■ **Supplied material**
↓

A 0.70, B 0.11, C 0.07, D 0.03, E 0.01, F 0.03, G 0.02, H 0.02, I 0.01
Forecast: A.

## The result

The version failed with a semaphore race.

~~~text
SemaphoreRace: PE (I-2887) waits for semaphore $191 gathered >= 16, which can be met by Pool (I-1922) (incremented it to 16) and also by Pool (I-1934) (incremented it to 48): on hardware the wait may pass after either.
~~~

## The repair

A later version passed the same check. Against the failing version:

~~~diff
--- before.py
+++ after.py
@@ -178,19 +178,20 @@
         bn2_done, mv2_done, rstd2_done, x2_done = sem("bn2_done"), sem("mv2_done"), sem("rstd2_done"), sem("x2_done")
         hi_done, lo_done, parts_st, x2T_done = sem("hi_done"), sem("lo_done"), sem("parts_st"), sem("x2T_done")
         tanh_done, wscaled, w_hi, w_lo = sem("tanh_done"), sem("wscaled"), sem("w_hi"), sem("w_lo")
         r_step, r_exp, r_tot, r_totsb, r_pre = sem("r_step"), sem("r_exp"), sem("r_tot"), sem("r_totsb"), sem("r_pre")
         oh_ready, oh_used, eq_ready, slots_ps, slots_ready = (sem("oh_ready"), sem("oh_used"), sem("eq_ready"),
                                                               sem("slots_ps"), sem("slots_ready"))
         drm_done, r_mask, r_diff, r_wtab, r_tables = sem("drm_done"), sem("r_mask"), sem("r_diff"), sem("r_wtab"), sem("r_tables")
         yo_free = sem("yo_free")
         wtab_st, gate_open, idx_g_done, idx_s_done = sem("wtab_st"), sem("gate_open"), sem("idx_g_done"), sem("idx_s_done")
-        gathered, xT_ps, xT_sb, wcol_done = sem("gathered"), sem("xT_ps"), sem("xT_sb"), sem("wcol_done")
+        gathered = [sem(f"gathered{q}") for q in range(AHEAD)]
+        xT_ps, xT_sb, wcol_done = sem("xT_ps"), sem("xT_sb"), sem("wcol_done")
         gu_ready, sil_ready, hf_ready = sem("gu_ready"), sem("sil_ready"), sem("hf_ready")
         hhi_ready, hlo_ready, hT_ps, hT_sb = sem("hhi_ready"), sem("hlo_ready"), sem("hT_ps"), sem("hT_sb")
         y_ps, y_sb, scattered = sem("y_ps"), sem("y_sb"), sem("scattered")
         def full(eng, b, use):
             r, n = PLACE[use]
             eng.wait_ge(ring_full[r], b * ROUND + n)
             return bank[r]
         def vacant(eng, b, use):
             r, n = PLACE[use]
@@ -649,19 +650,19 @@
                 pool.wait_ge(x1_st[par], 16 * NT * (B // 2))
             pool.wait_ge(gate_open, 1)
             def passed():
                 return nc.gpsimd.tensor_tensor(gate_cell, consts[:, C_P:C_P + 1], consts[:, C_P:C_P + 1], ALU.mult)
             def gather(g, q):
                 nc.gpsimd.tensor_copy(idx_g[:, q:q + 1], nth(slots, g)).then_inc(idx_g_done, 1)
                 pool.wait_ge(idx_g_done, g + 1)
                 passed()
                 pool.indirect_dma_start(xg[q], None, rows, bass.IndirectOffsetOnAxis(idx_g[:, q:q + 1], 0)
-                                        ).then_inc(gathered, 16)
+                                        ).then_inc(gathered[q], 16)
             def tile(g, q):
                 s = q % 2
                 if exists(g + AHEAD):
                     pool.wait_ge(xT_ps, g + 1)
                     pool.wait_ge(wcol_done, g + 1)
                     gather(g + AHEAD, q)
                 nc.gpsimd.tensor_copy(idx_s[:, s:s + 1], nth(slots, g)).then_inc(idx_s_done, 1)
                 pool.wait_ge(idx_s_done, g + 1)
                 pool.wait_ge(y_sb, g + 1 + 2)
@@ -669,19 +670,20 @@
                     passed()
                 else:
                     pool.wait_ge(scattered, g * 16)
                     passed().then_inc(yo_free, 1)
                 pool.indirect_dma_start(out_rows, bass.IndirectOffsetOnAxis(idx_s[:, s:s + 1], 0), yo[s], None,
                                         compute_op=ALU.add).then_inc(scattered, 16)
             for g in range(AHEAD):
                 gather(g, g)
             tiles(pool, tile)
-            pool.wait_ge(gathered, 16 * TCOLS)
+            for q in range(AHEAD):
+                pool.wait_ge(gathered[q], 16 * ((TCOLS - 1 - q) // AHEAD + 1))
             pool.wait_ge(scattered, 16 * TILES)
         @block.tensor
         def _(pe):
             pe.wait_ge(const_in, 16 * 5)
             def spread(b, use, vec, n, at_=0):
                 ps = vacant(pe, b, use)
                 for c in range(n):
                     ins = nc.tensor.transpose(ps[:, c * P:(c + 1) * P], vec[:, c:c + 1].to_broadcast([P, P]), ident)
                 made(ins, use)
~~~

↑

■ **Problem**
The lines to return are those in the records above that hold the word "IndirectOffsetOnAxis".

■ **Response area**
                 pool.indirect_dma_start(xg[q], None, rows, bass.IndirectOffsetOnAxis(idx_g[:, q:q + 1], 0)
                 pool.indirect_dma_start(out_rows, bass.IndirectOffsetOnAxis(idx_s[:, s:s + 1], 0), yo[s], None,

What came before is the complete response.